Катрин проснулась, потому что у нее зачесалась левая щиколотка. Она осторожно повернулась, чтобы никого не побеспокоить, и увидела, что палатка пуста. Ничего не поняв, она включила карманный фонарик и посмотрела на часы. Чуть больше половины четвертого. Только через два часа наступит рассвет. Она выбралась из палатки. Ни следа Фрэнки и Сары.

– Эй! – тихонько позвала она. – Где вы, мои сладенькие?

Ей никто не ответил. Дурное предчувствие превратилось в страх, и Катрин, прихватив фонарик, отправилась к морю.

Прибой с тихим шорохом бился о песок, мутная луна заливала пляж серым холодным светом. Безлюдная местность казалась призрачной, но совсем уж нереальными выглядели два обнаженных тела. До Катрин, которая остановилась на песчаном холме, доносились их стоны.

Сара и Фрэнки чувствовали себя свободными, словно были одни в целом свете. В этот час весь мир принадлежал им, и они даже не подумали о том, чтобы где-то укрыться.

У Катрин подкосились ноги, и она упала на колени. Несколько минут она не могла сдвинуться с места и словно загипнотизированная смотрела на то, что происходило на берегу.

Когда взошло солнце и Фрэнки с Сарой вернулись, она уже упаковала свои вещи.

– Я все видела. И не хочу ничего слышать, – сказала она.

– Проклятье! – прорычал Фрэнки и от ярости изо всех сил ударил по дубу, поранив ногу.

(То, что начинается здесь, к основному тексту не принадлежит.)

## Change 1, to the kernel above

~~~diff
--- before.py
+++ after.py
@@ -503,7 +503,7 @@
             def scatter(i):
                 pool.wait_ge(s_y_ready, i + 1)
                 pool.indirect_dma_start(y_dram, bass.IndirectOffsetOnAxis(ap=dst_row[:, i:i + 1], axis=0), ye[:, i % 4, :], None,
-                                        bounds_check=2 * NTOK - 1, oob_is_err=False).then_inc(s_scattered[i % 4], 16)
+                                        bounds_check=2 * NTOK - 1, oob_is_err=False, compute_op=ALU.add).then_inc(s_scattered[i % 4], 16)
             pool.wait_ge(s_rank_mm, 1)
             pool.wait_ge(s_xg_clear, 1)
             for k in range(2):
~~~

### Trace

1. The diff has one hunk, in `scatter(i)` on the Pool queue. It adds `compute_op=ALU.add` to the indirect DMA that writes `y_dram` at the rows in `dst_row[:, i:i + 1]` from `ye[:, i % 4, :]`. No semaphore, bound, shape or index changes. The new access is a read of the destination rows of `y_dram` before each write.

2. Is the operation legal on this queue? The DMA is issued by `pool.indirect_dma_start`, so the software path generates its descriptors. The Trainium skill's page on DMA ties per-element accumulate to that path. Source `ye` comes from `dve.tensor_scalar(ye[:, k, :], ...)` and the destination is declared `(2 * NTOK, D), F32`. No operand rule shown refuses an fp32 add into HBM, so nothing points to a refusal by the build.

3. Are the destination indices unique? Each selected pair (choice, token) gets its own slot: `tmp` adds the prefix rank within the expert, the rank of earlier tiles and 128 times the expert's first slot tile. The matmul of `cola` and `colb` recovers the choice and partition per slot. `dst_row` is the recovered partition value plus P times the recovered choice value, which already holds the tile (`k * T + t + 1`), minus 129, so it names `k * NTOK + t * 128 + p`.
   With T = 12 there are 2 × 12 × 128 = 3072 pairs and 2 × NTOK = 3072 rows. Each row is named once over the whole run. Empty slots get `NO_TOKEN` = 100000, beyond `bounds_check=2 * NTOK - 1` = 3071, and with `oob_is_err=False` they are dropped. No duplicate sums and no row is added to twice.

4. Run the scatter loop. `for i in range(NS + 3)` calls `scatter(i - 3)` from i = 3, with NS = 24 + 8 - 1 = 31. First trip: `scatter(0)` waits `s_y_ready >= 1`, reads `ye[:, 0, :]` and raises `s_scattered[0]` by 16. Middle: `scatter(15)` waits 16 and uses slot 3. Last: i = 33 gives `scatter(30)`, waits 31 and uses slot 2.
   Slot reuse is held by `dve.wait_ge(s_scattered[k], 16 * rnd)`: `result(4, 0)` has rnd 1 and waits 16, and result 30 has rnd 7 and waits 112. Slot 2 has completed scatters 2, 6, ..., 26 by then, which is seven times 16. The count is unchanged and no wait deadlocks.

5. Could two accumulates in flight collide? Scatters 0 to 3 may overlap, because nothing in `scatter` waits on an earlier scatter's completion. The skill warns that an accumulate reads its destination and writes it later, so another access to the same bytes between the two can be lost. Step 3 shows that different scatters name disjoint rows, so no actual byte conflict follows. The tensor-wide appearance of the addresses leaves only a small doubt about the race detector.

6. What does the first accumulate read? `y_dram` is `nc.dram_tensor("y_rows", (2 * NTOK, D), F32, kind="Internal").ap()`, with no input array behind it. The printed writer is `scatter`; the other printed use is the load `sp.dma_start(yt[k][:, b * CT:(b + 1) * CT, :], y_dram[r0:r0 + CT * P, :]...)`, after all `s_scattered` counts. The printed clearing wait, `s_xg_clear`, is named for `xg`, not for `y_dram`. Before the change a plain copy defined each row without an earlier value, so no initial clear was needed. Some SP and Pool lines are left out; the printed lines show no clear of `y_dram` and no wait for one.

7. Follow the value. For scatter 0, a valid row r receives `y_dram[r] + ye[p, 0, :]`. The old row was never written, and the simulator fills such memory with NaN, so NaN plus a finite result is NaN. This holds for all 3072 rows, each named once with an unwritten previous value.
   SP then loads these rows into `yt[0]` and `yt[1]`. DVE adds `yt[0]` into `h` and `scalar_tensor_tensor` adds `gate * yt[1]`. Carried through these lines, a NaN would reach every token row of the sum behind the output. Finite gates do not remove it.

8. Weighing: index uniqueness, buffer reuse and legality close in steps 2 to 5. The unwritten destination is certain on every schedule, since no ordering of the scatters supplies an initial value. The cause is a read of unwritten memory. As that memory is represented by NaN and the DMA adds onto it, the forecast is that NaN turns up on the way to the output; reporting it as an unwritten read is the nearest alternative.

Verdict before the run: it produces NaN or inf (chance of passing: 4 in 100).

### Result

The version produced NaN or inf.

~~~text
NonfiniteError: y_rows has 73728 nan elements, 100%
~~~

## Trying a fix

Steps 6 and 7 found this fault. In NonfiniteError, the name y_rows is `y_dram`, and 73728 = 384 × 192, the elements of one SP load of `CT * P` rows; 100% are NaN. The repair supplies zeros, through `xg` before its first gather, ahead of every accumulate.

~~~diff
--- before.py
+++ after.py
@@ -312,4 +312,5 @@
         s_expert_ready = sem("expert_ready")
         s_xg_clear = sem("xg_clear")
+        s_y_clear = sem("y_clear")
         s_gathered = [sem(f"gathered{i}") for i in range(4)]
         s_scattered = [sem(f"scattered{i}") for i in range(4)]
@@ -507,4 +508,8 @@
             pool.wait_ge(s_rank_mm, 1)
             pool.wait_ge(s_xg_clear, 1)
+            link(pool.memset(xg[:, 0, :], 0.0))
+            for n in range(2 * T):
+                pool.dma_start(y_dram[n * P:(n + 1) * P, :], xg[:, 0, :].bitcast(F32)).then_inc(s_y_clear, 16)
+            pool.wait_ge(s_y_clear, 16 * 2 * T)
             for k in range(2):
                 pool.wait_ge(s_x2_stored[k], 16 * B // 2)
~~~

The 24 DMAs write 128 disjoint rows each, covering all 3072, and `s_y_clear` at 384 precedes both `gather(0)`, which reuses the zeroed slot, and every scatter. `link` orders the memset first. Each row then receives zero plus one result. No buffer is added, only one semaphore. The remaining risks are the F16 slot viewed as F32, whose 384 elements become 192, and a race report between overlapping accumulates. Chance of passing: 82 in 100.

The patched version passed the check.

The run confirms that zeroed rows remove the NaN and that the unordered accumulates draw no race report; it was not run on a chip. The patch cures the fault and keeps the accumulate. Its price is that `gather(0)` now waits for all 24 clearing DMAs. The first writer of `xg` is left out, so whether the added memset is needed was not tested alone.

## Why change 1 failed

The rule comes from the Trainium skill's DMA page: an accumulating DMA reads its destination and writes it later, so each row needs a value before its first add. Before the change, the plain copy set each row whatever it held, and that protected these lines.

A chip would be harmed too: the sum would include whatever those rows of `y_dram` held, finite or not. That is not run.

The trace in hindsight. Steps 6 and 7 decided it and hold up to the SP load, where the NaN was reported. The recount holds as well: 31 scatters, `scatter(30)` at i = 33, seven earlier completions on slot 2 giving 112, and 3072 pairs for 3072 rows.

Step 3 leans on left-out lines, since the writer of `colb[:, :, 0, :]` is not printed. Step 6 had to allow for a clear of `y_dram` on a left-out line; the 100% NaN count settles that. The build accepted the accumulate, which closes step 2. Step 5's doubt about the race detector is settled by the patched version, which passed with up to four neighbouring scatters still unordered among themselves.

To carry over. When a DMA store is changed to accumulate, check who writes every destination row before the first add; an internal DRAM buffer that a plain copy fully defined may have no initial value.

Сара хотела что-то сказать, но не могла. Словно сквозь плотный туман, она слышала звуки просыпающегося кемпинга: где-то плакал ребенок, хлопала дверь жилого вагончика-прицепа, гремела посуда, из пока еще закрытых палаток доносились приглушенные голоса, вдали слышались звуки радио. Она была не в состоянии обнять подругу и объяснить ей, что случилось. Она была не в состоянии просить у нее прощения. Она просто стояла и хотела, чтобы земля разверзлась и поглотила ее.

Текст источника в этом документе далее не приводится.